En su obra magna “El Discurso del Método” (1637) expresó las condiciones de un
pensamiento eficaz. Este debía contemplar: el análisis (la “duda metódica”); la lógica
(ordenar los elementos yendo de lo más simple a lo más complejo) y la enumeración (aquí
introduce lo cuantitativo en todo razonamiento).
Estas reglas del método cartesiano construyen en pocas frases la teoría del pensamiento
que domina el caos aparente del mundo porque sabe contar y clasificar. Esto rompió con el
pensamiento vigente, todavía muy teológico o mágico. Pero al postular la posibilidad de un
mundo racional, no dejaba de afirmar la existencia de un Dios, relacionado a la idea de
perfección que se halla en el hombre sin encontrar en él su origen. Como vemos, Descartes
quiere buscar una base racional para entender su fe. Quiere saber si Dios existe o no,
independientemente de la Biblia, pues no niega las escrituras.

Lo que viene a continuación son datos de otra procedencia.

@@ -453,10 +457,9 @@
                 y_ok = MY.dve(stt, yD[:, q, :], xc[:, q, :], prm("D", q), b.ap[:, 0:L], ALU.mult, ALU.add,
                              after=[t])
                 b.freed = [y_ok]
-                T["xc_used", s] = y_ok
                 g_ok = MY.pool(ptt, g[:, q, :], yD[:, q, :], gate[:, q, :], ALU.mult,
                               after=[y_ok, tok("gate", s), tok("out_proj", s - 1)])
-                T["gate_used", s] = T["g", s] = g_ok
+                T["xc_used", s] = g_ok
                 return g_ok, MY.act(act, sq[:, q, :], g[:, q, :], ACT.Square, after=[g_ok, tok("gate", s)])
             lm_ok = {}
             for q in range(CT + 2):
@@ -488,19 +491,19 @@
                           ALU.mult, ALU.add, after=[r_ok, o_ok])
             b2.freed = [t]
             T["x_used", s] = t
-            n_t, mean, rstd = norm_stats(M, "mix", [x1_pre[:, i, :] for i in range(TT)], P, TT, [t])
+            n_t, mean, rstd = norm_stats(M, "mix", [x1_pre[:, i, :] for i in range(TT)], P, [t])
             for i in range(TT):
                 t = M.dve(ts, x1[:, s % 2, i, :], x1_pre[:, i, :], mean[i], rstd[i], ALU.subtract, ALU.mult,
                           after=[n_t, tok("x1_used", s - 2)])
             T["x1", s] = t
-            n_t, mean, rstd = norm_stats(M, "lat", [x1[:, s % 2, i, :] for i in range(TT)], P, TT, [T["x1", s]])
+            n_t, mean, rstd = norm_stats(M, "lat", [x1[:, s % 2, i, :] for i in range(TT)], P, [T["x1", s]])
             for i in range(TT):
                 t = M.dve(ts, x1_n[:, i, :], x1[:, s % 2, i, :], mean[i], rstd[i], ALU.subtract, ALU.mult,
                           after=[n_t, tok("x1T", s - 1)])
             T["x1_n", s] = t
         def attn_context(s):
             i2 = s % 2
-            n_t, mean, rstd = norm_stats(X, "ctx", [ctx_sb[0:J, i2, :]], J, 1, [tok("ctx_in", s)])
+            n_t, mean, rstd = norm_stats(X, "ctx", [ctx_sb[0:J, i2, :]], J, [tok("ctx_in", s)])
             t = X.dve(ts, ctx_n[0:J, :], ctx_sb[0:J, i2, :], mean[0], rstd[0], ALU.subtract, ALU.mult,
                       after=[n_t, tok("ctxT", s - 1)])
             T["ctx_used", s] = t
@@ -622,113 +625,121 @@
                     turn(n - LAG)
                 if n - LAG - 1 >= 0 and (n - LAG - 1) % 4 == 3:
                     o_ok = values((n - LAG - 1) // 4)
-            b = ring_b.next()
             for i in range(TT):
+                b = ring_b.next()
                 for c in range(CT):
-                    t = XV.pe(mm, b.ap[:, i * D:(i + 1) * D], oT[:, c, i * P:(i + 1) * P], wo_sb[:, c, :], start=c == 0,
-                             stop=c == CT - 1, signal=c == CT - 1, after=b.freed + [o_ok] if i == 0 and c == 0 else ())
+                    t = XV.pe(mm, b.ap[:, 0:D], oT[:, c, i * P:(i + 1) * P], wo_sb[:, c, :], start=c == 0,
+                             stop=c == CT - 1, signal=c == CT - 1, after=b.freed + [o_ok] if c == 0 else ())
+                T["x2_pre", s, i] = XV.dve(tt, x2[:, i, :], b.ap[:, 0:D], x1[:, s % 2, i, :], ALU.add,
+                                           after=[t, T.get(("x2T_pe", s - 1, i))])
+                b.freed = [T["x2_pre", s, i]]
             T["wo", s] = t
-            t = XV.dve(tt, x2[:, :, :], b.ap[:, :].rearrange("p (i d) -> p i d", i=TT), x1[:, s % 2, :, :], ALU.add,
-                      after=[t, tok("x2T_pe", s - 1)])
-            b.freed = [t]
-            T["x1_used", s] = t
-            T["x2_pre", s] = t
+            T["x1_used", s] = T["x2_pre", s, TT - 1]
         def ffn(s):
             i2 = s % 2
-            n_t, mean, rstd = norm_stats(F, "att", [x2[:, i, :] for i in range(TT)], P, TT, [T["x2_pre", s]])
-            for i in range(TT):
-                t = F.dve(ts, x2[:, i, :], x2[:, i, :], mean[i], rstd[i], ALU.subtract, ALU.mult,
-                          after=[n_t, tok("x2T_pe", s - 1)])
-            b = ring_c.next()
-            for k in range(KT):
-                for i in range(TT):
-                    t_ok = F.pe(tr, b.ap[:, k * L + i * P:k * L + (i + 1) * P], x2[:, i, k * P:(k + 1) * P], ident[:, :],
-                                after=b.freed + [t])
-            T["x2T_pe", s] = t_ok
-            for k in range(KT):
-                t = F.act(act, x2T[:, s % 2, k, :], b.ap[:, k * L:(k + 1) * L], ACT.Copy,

Esta senda de entender mecánicamente al mundo fue completada por el inglés Isaac
Newton (1642-1727), autor de la ley de Gravitación Universal. Para Newton existe una ley
que rige no sólo la caída de los cuerpos terrestres, sino todo el movimiento del Universo: los
planetas alrededor del Sol y otros sistemas estelares.
Su aporte fue que existe una fuerza de mutua atracción que disminuye a medida que
aumenta el cuadrado de la distancia que separa dos masas puntuales. Esta fuerza de
atracción mutua es la “causa” de la caída de los cuerpos. Cuando los cuerpos celestes se
mueven con velocidad constante en una trayectoria circular, esto representa un “cambio” en
su movimiento y en consecuencia exige la presencia de una fuerza que actúa “normal” a su
velocidad.
Pero debemos aclarar que todos estos pensadores fueron auténticos creyentes. De alguna
forma podemos hablar que el siglo XVII consolidó una suerte de “racionalismo cristiano”. Sin
embargo, como vimos en el caso de Galileo, la Iglesia no siempre estuvo de acuerdo con
explicaciones sobre el hombre y la naturaleza que escaparan a lo planteado por las
Escrituras o por los autores clásicos.
Otro rasgo importante del siglo XVII fue el considerable aumento de participantes en el
debate científico o intelectual. En casi todos los investigadores se agruparon en academias o
sociedades científicas. Muchas de ellas mantenían correspondencia e intercambiaban sus
revistas y demás publicaciones. Pero a pesar del prestigio de la “Royal Society” de Londres,
el lenguaje científico siguió siendo el francés. En síntesis, se establecieron las bases de
discusión del siguiente Siglo de las Luces.